Available tools: {tool_names}"""),
    MessagesPlaceholder("chat_history"),
    ("human", "{input}"),
    MessagesPlaceholder("agent_scratchpad"),
])

# Create base agent
agent = create_tool_calling_agent(
    llm=llm,
    tools=tools,
    prompt=prompt.partial(tool_names=", ".join(t.name for t in tools)),
)

# Wrap in executor
executor = AgentExecutor(
    agent=agent,
    tools=tools,
    verbose=True,
    max_iterations=8,
    handle_parsing_errors=True,
)

# Add conversation history
agent_with_history = RunnableWithMessageHistory(
    executor,
    get_session_history,
    input_messages_key="input",
    history_messages_key="chat_history",
)

# Run a multi-turn conversation
session_id = "user_alice_session_1"

result1 = agent_with_history.invoke(
    {"input": "What are the best practices for Kafka consumer group configuration?"},
    config={"configurable": {"session_id": session_id}}
)
print(result1["output"])

# Second question — agent should use cached knowledge if it stored it
result2 = agent_with_history.invoke(
    {"input": "What about partition assignment strategies?

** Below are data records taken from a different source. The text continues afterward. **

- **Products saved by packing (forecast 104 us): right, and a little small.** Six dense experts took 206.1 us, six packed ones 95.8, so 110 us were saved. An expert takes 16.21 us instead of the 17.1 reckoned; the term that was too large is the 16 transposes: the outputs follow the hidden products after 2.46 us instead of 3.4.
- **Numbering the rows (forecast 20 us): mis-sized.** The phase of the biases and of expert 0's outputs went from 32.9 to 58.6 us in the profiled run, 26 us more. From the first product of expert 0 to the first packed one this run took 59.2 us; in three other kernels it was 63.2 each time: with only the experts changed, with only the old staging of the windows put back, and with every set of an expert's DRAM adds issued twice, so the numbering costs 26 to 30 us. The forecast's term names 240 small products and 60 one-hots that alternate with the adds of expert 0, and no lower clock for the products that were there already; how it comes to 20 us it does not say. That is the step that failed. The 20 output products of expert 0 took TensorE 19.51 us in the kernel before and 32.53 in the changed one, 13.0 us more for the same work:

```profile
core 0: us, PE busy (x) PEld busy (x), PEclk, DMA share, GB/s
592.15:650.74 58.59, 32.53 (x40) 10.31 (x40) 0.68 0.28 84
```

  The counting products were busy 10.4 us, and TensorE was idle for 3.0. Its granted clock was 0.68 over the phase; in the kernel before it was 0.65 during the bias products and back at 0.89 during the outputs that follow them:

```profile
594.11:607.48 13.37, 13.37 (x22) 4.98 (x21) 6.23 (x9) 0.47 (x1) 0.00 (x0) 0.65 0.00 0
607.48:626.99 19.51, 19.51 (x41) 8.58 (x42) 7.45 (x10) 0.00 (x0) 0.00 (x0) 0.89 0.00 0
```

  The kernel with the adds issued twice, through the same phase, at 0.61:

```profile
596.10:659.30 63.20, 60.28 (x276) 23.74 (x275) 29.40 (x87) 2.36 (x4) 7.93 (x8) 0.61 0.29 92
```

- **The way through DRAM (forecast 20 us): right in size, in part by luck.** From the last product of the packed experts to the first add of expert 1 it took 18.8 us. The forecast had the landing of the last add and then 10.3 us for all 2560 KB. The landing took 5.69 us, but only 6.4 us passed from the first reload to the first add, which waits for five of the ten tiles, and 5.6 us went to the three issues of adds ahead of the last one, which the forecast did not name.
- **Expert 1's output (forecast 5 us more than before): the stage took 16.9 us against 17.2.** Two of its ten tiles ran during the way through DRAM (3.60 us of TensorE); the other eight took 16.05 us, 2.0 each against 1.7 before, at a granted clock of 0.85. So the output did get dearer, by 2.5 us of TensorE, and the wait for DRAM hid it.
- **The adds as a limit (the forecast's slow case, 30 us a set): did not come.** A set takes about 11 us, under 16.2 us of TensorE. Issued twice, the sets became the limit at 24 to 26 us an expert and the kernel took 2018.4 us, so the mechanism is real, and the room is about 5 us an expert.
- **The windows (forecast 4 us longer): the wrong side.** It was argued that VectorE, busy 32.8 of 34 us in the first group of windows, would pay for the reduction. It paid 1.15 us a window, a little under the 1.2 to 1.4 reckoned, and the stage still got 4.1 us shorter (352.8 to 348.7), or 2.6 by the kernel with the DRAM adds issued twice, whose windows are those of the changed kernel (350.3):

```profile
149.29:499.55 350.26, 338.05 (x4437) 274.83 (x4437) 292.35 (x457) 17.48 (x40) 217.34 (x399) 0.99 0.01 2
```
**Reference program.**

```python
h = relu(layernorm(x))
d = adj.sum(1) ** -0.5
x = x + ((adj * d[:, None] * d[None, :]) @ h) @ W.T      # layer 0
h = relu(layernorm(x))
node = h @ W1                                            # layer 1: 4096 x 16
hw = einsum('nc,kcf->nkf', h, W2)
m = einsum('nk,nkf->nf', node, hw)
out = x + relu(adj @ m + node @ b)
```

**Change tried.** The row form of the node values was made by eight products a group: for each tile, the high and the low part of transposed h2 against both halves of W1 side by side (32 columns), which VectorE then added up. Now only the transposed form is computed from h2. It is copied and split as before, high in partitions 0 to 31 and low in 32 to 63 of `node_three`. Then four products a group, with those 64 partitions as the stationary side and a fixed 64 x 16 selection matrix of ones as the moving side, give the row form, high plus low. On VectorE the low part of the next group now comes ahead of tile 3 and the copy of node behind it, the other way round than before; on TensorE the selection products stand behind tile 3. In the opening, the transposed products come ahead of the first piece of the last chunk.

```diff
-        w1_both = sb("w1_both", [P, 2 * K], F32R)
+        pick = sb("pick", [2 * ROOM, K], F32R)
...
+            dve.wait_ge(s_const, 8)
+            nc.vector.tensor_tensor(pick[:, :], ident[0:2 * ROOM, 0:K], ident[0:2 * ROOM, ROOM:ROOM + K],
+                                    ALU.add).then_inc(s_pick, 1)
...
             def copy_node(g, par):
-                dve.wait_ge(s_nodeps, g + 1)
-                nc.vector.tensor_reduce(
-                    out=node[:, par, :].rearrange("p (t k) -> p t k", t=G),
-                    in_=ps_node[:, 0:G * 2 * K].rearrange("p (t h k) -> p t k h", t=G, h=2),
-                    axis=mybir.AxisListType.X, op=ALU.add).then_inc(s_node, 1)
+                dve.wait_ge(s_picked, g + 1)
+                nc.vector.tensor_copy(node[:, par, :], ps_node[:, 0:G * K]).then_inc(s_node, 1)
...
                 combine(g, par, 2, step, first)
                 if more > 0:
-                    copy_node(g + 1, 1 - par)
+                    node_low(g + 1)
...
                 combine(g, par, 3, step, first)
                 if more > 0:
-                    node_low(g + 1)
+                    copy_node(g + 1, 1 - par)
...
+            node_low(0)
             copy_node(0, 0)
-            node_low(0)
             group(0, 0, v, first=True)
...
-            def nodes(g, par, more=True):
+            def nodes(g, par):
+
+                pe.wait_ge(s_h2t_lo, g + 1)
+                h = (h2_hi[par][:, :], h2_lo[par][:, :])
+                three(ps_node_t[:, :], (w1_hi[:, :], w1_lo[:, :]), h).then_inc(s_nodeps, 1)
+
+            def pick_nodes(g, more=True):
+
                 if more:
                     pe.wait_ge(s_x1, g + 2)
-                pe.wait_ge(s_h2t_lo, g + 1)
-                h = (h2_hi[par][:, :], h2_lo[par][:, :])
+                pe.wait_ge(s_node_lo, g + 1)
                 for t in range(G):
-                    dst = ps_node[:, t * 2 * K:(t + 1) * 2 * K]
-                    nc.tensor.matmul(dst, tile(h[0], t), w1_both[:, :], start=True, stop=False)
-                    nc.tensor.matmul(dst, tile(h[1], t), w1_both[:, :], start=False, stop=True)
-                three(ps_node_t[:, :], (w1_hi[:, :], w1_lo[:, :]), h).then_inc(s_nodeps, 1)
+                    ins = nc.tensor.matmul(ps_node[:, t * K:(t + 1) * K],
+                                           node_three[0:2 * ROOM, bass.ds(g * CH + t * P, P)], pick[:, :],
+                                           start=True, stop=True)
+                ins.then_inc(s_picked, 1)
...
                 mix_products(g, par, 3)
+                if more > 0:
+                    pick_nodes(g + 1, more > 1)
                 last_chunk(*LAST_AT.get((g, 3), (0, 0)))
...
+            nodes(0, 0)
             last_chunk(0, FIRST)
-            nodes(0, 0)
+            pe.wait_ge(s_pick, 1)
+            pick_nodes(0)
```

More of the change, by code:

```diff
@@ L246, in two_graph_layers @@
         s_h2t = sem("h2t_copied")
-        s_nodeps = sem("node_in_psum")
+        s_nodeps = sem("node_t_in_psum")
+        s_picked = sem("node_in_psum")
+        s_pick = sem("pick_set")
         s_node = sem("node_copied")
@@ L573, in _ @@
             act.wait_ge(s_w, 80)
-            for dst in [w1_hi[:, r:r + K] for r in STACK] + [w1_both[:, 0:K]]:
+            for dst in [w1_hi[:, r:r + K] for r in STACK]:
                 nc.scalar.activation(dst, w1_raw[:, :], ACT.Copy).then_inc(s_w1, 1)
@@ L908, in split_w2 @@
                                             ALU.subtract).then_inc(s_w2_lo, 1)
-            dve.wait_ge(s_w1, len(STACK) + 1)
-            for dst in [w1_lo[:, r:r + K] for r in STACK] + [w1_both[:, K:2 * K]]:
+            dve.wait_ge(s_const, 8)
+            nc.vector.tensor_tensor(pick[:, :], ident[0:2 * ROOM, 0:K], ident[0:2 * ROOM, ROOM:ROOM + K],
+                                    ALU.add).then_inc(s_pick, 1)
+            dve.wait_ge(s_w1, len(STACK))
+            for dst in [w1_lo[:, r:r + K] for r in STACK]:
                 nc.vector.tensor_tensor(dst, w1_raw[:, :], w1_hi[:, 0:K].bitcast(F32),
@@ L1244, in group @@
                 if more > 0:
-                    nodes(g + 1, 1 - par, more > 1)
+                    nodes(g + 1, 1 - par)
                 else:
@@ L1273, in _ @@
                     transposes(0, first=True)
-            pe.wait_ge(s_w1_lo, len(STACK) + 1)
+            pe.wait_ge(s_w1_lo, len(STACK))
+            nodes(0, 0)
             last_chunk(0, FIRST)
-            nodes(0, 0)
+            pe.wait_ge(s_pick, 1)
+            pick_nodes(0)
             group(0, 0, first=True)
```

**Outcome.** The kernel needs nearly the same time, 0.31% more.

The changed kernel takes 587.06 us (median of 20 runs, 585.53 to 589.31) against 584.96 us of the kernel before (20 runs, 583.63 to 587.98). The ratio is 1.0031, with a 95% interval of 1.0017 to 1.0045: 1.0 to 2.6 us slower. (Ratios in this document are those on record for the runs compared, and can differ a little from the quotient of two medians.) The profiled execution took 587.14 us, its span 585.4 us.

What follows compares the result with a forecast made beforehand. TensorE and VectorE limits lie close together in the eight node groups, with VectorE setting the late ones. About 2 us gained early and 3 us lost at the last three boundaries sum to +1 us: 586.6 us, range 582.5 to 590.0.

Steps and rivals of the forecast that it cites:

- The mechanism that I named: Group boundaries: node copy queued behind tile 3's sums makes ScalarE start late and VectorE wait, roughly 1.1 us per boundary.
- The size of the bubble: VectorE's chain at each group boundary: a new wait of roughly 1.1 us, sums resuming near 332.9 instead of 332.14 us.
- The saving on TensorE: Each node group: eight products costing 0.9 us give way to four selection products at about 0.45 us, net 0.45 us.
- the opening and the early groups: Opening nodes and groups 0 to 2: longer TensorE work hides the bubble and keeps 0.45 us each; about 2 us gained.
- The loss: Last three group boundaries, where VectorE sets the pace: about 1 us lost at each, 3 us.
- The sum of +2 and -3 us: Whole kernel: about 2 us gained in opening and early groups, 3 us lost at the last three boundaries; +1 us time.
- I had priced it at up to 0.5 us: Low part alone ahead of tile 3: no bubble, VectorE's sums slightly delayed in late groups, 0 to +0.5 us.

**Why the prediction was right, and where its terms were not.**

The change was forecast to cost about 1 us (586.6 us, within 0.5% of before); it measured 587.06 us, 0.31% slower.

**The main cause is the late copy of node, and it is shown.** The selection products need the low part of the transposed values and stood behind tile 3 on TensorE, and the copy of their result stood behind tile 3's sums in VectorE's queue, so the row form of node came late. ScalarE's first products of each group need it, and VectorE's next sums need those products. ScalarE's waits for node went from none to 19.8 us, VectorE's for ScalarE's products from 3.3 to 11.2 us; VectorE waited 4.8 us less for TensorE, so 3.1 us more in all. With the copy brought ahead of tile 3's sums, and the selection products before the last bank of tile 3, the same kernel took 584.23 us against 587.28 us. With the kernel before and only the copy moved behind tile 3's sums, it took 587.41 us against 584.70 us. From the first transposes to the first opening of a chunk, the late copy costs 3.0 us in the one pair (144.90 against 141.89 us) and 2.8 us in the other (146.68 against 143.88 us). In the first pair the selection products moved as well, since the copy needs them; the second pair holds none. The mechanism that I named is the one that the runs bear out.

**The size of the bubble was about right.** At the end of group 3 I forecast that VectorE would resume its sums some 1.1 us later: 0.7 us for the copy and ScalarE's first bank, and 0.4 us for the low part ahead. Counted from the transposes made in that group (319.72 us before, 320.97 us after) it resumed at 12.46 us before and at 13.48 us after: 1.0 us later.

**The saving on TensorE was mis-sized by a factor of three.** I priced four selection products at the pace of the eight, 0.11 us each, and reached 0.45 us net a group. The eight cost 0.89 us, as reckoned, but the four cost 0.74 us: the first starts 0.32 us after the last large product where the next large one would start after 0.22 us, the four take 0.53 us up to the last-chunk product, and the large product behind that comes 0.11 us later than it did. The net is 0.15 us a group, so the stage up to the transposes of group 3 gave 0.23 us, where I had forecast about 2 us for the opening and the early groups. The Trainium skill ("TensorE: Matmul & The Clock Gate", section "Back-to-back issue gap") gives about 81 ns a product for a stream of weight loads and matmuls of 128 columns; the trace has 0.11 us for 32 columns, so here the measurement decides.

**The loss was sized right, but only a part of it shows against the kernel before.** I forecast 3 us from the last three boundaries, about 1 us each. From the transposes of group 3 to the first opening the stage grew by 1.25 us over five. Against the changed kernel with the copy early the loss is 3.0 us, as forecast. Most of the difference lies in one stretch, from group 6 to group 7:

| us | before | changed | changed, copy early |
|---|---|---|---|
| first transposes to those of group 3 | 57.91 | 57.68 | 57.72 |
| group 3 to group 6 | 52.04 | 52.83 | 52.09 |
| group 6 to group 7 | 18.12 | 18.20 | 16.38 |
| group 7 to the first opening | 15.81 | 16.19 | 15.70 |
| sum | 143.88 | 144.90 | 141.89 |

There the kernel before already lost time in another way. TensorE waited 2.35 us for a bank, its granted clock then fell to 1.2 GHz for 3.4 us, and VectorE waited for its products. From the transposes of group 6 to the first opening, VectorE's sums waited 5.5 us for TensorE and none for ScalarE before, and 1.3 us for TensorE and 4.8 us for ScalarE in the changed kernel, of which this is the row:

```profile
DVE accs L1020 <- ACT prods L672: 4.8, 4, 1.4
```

Which is best for my use case?"},
    config={"configurable": {"session_id": session_id}}
)
print(result2["output"])

Memory Update Hooks

Track what the agent learns and updates across sessions:

from datetime import datetime

class AgentMemoryLogger:
    """Log all memory operations for observability and debugging."""
    
    def __init__(self):
        self.log: list[dict] = []
    
    def record_retrieval(self, query: str, results: list, session_id: str) -> None:
        self.log.append({
            "type": "retrieval",
            "timestamp": datetime.utcnow().isoformat(),
            "session_id": session_id,
            "query": query,
            "result_count": len(results),
        })
    
    def record_storage(self, content_preview: str, topic: str, session_id: str) -> None:
        self.log.append({
            "type": "storage",
            "timestamp": datetime.utcnow().isoformat(),
            "session_id": session_id,
            "topic": topic,
            "content_preview": content_preview[:100],
        })
    
    def get_session_summary(self, session_id: str) -> dict:
        session_ops = [op for op in self.log if op.get("session_id") == session_id]
        return {
            "total_retrievals": sum(1 for op in session_ops if op["type"] == "retrieval"),
            "total_storage_ops": sum(1 for op in session_ops if op["type"] == "storage"),
            "operations": session_ops,
        }

The combination of tools and memory turns a stateless LLM into a learning, adaptive agent — one that becomes more effective with each interaction as its knowledge base grows.